» **Exercise**
Scan the records below. List lines holding "removes".

Stored dataset items
* * *
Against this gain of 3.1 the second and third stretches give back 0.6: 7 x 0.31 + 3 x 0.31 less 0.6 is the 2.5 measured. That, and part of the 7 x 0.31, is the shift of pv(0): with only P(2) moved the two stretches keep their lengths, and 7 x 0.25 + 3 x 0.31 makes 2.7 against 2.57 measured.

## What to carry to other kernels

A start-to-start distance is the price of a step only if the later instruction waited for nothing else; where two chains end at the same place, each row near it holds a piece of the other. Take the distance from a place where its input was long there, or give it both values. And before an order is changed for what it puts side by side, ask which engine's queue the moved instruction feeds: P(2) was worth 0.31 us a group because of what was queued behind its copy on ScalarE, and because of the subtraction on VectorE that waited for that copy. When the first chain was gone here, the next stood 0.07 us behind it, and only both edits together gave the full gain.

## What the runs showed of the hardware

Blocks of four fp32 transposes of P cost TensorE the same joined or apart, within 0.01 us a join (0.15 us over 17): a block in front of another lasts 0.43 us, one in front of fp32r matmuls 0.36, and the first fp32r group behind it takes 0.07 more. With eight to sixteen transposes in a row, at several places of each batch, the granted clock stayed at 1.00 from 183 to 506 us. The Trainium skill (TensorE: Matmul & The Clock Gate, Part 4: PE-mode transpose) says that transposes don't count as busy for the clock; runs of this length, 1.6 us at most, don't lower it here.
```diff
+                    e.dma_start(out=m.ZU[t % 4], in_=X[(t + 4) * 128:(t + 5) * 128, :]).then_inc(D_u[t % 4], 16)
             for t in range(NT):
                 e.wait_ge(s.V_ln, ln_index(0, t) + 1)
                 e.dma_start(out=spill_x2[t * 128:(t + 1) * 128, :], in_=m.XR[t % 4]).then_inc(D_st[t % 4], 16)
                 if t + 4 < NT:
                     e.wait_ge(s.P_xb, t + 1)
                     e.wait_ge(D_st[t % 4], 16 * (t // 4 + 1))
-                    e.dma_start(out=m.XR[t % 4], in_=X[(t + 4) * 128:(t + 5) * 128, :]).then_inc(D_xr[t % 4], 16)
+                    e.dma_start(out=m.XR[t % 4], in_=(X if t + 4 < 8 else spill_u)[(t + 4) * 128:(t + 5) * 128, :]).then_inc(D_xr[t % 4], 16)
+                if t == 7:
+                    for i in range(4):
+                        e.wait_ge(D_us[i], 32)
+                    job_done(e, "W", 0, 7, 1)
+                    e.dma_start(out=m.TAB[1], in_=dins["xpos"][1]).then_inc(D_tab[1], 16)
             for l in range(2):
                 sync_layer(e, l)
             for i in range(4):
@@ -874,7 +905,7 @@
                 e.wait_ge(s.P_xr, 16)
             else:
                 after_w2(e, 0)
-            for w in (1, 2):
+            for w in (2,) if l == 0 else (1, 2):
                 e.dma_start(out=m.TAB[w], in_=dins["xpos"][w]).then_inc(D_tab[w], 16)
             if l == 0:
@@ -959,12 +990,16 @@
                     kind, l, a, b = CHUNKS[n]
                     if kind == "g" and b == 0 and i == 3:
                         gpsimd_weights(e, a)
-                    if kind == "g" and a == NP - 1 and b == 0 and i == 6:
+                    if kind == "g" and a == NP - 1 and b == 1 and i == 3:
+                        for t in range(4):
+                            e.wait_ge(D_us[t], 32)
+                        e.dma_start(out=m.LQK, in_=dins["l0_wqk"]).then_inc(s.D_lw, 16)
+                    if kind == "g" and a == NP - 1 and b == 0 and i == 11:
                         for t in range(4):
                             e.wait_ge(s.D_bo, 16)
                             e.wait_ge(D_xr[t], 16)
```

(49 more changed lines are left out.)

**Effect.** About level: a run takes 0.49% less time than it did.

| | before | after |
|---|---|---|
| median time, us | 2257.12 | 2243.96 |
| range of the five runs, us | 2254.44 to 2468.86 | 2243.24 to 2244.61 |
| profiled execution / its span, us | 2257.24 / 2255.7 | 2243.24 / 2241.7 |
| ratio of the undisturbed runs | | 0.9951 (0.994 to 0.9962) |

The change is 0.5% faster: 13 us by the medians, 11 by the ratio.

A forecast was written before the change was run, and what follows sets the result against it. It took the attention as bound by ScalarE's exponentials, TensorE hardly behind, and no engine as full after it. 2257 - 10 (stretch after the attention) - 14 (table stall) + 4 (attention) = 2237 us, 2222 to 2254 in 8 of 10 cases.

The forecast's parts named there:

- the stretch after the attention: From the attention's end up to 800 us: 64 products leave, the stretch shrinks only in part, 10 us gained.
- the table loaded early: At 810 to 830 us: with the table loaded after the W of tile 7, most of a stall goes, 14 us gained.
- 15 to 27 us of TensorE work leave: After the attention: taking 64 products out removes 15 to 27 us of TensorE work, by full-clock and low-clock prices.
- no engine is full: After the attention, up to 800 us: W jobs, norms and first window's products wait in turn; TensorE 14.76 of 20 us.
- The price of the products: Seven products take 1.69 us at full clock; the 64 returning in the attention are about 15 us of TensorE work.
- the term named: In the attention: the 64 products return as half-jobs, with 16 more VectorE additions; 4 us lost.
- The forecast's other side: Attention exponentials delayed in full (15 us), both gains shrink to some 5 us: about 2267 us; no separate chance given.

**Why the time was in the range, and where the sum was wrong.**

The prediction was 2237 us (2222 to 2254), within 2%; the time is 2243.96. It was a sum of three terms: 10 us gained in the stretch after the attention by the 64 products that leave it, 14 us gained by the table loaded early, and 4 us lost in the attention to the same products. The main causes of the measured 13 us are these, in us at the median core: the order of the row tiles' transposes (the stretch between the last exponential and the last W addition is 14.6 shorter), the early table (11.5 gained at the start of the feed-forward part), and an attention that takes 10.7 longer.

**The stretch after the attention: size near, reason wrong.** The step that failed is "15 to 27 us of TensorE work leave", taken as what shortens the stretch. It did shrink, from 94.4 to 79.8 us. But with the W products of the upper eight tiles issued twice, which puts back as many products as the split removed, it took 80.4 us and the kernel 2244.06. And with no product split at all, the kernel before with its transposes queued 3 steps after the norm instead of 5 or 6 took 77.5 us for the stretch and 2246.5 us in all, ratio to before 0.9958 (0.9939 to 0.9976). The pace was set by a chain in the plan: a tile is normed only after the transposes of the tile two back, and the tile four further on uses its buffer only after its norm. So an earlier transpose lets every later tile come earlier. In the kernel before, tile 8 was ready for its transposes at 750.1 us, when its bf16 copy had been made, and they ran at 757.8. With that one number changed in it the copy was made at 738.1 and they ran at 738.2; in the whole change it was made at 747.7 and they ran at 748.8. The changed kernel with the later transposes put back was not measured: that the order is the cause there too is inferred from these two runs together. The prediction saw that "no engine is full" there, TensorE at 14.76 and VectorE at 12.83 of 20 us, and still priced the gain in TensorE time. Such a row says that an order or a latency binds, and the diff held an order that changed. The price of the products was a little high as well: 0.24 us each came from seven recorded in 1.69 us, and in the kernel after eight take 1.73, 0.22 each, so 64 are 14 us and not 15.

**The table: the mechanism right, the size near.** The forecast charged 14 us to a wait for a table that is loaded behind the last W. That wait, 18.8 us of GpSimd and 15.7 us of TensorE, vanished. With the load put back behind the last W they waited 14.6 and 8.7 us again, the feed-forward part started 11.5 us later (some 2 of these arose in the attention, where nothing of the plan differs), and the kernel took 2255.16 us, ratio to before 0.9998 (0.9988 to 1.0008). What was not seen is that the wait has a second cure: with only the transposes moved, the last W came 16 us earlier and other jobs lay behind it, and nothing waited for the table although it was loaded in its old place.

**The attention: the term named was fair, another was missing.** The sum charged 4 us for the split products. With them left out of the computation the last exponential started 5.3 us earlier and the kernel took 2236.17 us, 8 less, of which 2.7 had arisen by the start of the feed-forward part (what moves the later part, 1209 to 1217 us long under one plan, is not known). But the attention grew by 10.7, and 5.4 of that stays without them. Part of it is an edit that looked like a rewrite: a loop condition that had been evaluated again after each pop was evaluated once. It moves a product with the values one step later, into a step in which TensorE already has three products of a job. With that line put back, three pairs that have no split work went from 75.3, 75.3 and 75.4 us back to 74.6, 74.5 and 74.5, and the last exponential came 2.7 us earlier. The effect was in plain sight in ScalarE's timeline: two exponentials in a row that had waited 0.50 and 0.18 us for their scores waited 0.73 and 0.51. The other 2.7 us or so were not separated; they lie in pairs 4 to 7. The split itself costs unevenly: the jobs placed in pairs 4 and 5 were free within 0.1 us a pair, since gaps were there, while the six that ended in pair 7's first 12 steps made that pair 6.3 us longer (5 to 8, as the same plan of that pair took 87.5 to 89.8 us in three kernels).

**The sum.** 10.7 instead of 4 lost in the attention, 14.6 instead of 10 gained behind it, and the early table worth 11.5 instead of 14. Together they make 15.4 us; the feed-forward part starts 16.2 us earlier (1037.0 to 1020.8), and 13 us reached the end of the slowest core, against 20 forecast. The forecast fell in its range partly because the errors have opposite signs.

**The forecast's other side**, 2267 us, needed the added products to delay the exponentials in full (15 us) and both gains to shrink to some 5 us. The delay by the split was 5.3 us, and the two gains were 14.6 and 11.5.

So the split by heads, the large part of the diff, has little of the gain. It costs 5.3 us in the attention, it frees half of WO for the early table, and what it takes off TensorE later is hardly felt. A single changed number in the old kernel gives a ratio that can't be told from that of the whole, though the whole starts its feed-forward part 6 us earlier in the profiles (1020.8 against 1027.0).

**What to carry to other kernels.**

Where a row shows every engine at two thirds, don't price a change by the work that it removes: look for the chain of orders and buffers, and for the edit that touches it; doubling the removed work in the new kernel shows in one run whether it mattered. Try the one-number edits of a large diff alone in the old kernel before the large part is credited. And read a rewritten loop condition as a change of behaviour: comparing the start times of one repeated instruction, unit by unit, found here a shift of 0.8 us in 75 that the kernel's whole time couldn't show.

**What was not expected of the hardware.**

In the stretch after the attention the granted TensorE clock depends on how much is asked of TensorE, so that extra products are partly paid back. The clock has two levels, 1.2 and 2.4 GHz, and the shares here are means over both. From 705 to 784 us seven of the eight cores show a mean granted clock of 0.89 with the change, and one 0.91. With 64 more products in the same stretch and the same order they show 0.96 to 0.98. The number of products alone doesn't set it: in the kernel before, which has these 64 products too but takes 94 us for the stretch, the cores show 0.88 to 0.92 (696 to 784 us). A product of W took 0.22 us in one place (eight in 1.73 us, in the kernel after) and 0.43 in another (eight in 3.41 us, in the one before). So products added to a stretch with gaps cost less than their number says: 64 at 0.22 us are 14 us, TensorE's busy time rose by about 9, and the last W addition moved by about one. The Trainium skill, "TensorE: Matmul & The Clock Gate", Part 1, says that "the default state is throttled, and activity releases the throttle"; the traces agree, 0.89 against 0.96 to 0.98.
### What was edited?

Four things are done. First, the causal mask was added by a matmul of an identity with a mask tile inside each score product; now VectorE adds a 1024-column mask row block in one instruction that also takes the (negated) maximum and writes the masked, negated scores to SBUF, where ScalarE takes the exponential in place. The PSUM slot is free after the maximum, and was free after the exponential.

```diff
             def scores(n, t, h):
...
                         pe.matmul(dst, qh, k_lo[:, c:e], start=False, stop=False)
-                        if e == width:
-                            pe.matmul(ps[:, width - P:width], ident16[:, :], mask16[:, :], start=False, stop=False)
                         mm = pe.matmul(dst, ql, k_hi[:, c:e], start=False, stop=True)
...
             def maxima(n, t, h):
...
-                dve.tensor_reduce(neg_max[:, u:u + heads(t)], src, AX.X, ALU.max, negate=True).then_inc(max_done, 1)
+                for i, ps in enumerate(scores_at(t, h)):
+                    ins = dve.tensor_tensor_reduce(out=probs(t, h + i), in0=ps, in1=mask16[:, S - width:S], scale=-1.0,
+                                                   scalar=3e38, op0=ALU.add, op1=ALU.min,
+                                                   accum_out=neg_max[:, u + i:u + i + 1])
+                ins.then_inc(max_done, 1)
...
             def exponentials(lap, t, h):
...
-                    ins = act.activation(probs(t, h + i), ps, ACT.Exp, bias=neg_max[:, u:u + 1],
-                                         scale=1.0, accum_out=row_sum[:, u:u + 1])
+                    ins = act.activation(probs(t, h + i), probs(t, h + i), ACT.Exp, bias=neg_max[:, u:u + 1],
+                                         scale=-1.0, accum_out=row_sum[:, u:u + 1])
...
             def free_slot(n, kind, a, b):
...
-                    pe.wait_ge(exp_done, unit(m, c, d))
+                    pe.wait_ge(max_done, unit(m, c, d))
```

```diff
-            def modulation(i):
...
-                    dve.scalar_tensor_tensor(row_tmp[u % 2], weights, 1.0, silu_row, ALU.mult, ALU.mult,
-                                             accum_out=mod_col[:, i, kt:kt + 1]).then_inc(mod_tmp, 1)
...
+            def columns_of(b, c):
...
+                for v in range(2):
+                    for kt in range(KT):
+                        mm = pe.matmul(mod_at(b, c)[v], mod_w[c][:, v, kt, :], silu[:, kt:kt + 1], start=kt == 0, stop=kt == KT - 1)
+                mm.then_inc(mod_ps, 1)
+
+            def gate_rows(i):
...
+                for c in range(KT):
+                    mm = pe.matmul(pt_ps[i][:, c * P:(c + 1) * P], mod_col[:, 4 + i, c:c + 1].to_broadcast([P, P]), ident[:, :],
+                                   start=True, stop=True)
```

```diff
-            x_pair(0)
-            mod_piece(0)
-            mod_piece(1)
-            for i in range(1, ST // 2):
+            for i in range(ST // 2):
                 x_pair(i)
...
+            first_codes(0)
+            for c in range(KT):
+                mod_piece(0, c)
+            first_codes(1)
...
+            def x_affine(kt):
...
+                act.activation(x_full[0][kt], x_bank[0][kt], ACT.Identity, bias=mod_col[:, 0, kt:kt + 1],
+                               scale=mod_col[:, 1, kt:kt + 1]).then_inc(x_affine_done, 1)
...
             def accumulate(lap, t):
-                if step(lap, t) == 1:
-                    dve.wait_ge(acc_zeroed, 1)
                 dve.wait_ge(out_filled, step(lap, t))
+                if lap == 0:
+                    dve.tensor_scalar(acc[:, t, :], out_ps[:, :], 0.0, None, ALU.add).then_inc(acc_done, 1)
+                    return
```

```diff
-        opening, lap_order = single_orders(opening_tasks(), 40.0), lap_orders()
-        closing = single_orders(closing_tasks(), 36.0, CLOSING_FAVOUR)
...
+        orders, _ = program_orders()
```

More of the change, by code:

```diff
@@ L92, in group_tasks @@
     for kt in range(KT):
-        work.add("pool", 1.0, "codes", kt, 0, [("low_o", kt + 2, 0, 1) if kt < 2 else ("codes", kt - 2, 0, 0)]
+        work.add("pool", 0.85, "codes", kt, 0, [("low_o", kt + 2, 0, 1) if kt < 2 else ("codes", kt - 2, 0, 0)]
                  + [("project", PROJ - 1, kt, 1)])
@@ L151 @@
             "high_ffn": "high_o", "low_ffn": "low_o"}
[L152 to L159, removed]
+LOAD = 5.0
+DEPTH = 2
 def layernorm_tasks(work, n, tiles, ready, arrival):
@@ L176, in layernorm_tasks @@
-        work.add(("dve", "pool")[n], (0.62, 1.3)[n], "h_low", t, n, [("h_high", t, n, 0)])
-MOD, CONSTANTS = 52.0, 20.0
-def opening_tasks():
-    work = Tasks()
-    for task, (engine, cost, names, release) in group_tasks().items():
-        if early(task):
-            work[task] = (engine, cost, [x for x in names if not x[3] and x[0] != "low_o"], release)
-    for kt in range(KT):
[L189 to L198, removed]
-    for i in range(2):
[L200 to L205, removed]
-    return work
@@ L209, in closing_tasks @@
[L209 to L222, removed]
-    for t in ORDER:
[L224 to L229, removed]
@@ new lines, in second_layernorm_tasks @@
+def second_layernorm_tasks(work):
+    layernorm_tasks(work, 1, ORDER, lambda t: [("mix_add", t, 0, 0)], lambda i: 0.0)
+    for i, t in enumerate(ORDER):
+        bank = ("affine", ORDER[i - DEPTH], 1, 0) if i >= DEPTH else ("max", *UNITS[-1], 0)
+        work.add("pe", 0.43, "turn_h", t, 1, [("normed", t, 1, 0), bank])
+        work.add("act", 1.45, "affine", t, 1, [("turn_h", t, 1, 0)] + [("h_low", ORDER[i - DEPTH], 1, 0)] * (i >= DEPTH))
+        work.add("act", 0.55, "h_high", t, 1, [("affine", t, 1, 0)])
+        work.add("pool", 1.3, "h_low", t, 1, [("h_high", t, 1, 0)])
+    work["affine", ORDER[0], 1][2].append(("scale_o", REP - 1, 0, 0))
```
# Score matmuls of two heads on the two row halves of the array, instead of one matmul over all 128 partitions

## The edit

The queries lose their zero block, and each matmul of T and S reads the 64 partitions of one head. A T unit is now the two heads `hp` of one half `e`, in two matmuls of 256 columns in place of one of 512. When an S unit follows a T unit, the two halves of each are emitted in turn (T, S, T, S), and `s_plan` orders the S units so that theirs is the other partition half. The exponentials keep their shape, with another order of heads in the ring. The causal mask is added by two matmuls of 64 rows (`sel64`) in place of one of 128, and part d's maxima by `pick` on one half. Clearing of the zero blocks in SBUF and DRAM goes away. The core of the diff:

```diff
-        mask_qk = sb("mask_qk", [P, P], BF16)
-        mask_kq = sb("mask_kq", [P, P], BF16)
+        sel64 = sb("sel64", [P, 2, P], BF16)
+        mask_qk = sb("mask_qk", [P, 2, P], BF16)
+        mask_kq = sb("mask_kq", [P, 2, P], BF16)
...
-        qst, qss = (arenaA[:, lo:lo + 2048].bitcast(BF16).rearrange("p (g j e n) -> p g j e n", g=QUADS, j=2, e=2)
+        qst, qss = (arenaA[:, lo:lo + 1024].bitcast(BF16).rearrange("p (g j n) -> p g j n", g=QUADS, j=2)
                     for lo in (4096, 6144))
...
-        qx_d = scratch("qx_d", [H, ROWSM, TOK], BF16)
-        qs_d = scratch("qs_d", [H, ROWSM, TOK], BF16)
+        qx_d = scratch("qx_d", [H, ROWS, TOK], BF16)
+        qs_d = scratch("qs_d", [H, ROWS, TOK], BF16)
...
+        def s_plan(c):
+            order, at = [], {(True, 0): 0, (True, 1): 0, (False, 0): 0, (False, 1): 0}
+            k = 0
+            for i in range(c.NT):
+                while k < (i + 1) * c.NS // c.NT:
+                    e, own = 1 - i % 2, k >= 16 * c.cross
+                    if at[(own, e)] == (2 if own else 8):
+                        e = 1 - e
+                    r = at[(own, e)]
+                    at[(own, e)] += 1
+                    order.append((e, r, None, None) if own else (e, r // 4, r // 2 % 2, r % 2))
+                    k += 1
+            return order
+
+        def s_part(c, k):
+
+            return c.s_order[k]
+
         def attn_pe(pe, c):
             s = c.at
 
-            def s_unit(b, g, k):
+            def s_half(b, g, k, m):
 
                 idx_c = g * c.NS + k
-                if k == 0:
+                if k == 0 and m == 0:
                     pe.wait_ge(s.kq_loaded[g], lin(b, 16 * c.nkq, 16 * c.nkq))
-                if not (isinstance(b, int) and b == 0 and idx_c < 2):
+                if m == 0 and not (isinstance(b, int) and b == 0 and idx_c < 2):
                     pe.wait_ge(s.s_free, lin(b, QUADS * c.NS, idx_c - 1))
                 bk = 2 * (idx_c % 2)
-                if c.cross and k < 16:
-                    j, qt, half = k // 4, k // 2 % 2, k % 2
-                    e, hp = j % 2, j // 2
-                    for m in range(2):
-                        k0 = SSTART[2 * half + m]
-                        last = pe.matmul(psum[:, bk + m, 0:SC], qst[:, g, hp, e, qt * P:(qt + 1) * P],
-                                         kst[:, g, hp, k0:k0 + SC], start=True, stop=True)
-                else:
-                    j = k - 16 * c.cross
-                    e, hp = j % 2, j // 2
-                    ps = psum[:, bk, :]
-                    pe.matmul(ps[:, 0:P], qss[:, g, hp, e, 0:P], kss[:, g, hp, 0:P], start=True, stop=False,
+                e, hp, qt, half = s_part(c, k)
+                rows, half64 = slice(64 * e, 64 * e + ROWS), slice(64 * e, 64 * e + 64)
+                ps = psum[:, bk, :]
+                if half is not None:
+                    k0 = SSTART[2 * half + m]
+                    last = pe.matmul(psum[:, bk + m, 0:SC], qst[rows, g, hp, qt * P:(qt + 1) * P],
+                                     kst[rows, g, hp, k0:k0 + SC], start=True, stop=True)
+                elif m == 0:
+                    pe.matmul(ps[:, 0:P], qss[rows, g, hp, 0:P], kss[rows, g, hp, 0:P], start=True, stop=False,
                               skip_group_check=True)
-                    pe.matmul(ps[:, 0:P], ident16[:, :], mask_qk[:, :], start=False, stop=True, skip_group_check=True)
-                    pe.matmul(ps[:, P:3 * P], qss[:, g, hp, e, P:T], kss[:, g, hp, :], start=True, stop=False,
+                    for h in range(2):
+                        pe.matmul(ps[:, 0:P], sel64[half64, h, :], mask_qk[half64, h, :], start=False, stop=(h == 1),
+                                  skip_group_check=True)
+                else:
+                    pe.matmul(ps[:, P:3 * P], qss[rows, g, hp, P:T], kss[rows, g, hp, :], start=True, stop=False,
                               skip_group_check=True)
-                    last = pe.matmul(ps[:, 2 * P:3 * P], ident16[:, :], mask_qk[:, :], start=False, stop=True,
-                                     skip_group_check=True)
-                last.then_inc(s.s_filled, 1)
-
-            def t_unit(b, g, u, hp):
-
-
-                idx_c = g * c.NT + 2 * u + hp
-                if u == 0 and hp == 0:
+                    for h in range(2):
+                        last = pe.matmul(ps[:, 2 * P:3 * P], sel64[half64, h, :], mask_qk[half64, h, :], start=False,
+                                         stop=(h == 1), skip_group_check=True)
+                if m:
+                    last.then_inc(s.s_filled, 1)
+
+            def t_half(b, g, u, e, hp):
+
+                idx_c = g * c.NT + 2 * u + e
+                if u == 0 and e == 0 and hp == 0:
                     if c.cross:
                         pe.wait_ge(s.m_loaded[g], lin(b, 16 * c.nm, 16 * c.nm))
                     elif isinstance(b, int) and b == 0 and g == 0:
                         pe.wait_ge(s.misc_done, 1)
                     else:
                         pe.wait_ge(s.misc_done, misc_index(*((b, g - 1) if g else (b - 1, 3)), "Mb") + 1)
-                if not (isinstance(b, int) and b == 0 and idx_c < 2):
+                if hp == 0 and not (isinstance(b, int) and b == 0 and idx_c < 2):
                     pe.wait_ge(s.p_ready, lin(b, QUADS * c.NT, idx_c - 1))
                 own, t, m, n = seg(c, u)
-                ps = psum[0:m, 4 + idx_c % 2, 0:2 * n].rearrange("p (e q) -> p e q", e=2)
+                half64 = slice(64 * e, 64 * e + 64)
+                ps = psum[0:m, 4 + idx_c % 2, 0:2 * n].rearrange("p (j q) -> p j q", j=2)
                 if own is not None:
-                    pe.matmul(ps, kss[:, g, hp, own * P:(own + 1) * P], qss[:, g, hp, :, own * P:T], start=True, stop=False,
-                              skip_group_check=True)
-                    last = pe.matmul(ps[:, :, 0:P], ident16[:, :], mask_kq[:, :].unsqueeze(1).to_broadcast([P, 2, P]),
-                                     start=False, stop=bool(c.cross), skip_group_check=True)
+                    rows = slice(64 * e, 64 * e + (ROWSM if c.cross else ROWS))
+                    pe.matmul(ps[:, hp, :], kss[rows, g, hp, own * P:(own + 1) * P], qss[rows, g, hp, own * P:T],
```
* * *
» **Result for this exercise**
- 15 to 27 us of TensorE work leave: After the attention: taking 64 products out removes 15 to 27 us of TensorE work, by full-clock and low-clock prices.
Where a row shows every engine at two thirds, don't price a change by the work that it removes: look for the chain of orders and buffers, and for the edit that touches it; doubling the removed work in the new kernel shows in one run whether it mattered. Try the one-number edits of a large diff alone in the old kernel before the large part is credited. And read a rewritten loop condition as a change of behaviour: comparing the start times of one repeated instruction, unit by unit, found here a shift of 0.8 us in 75 that the kernel's whole time couldn't show.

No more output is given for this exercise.